Barić Ivo, Staufner Christian, Augoustides-Savvopoulou Persephone, Chien Yin-Hsiu, Dobbelaere Dries, Grünert Sarah C, Opladen Thomas, Petković Ramadža Danijela, Rakić Bojana, Wedell Anna, Blom Henk J
Department of Pediatrics, University Hospital Center Zagreb, Kišpatićeva 12, Rebro, 10000, Zagreb, Croatia.
University of Zagreb, School of Medicine, Zagreb, Croatia.
J Inherit Metab Dis. 2017 Jan;40(1):5-20. doi: 10.1007/s10545-016-9972-7. Epub 2016 Sep 26.

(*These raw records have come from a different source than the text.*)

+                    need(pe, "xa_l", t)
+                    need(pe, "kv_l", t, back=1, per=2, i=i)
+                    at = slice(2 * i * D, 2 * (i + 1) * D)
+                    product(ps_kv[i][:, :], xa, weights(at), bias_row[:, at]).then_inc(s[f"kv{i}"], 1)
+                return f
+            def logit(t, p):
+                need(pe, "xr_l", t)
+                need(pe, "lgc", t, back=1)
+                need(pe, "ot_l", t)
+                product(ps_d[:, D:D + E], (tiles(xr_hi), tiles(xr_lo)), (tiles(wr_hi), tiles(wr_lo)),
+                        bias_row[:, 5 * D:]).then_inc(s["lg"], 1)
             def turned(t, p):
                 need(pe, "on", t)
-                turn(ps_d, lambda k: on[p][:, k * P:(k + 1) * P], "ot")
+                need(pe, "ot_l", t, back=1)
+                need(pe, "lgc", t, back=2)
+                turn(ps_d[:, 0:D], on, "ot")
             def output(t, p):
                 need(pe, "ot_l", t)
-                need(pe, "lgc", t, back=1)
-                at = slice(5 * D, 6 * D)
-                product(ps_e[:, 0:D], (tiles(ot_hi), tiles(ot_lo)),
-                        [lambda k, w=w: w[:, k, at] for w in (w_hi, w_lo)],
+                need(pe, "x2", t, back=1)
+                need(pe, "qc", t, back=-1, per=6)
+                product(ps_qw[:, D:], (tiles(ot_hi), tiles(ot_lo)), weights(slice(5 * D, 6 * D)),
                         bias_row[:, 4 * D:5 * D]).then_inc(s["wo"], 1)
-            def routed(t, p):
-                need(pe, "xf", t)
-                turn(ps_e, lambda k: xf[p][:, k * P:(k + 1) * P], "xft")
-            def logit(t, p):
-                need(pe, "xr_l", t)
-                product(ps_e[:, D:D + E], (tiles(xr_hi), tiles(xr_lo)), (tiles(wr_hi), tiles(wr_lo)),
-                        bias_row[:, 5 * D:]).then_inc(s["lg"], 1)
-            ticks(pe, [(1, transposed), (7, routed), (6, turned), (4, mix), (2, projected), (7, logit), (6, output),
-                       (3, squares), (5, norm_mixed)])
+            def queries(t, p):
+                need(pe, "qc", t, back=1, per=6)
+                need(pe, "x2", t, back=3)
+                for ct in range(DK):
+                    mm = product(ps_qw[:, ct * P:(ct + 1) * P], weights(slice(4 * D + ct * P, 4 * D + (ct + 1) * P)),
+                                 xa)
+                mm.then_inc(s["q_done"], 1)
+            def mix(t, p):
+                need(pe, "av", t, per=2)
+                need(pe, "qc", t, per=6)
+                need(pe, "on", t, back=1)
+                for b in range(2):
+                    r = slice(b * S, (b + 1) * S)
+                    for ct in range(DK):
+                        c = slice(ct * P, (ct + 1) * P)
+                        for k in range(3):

Inherited methylation disorders are a group of rarely reported, probably largely underdiagnosed disorders affecting transmethylation processes in the metabolic pathway between methionine and homocysteine. These are methionine adenosyltransferase I/III, glycine N-methyltransferase, S-adenosylhomocysteine hydrolase and adenosine kinase deficiencies. This paper provides the first consensus recommendations for the diagnosis and management of methylation disorders. Following search of the literature and evaluation according to the SIGN-methodology of all reported patients with methylation defects, graded recommendations are provided in a structured way comprising diagnosis (clinical presentation, biochemical abnormalities, differential diagnosis, newborn screening, prenatal diagnosis), therapy and follow-up. Methylation disorders predominantly affect the liver, central nervous system and muscles, but clinical presentation can vary considerably between and within disorders. Although isolated hypermethioninemia is the biochemical hallmark of this group of disorders, it is not always present, especially in early infancy. Plasma S-adenosylmethionine and S-adenosylhomocysteine are key metabolites for the biochemical clarification of isolated hypermethioninemia. Mild hyperhomocysteinemia can be present in all methylation disorders. Methylation disorders do not qualify as primary targets of newborn screening. A low-methionine diet can be beneficial in patients with methionine adenosyltransferase I/III deficiency if plasma methionine concentrations exceed 800 μmol/L. There is some evidence that this diet may also be beneficial in patients with S-adenosylhomocysteine hydrolase and adenosine kinase deficiencies. S-adenosylmethionine supplementation may be useful in patients with methionine adenosyltransferase I/III deficiency. Recommendations given in this article are based on general principles and in practice should be adjusted individually according to patient's age, severity of the disease, clinical and laboratory findings.
遗传性甲基化障碍是一组报道较少、可能在很大程度上未被诊断的疾病,影响蛋氨酸和同型半胱氨酸代谢途径中的转甲基过程。这些疾病包括蛋氨酸腺苷转移酶I/III、甘氨酸N-甲基转移酶、S-腺苷同型半胱氨酸水解酶和腺苷激酶缺乏症。本文首次提出了甲基化障碍诊断和管理的共识性建议。在检索文献并根据SIGN方法对所有报道的甲基化缺陷患者进行评估后,以结构化方式提供了分级建议,包括诊断(临床表现、生化异常、鉴别诊断、新生儿筛查、产前诊断)、治疗和随访。甲基化障碍主要影响肝脏、中枢神经系统和肌肉,但不同疾病之间以及同一疾病内部的临床表现可能有很大差异。虽然孤立性高蛋氨酸血症是这组疾病的生化标志,但并非总是存在,尤其是在婴儿早期。血浆S-腺苷蛋氨酸和S-腺苷同型半胱氨酸是孤立性高蛋氨酸血症生化诊断的关键代谢物。所有甲基化障碍患者都可能出现轻度高同型半胱氨酸血症。甲基化障碍不符合新生儿筛查的主要目标。如果血浆蛋氨酸浓度超过800μmol/L,低蛋氨酸饮食对蛋氨酸腺苷转移酶I/III缺乏症患者可能有益。有证据表明,这种饮食对S-腺苷同型半胱氨酸水解酶和腺苷激酶缺乏症患者也可能有益。补充S-腺苷蛋氨酸对蛋氨酸腺苷转移酶I/III缺乏症患者可能有用。本文给出的建议基于一般原则,在实践中应根据患者年龄、疾病严重程度、临床和实验室检查结果进行个体化调整。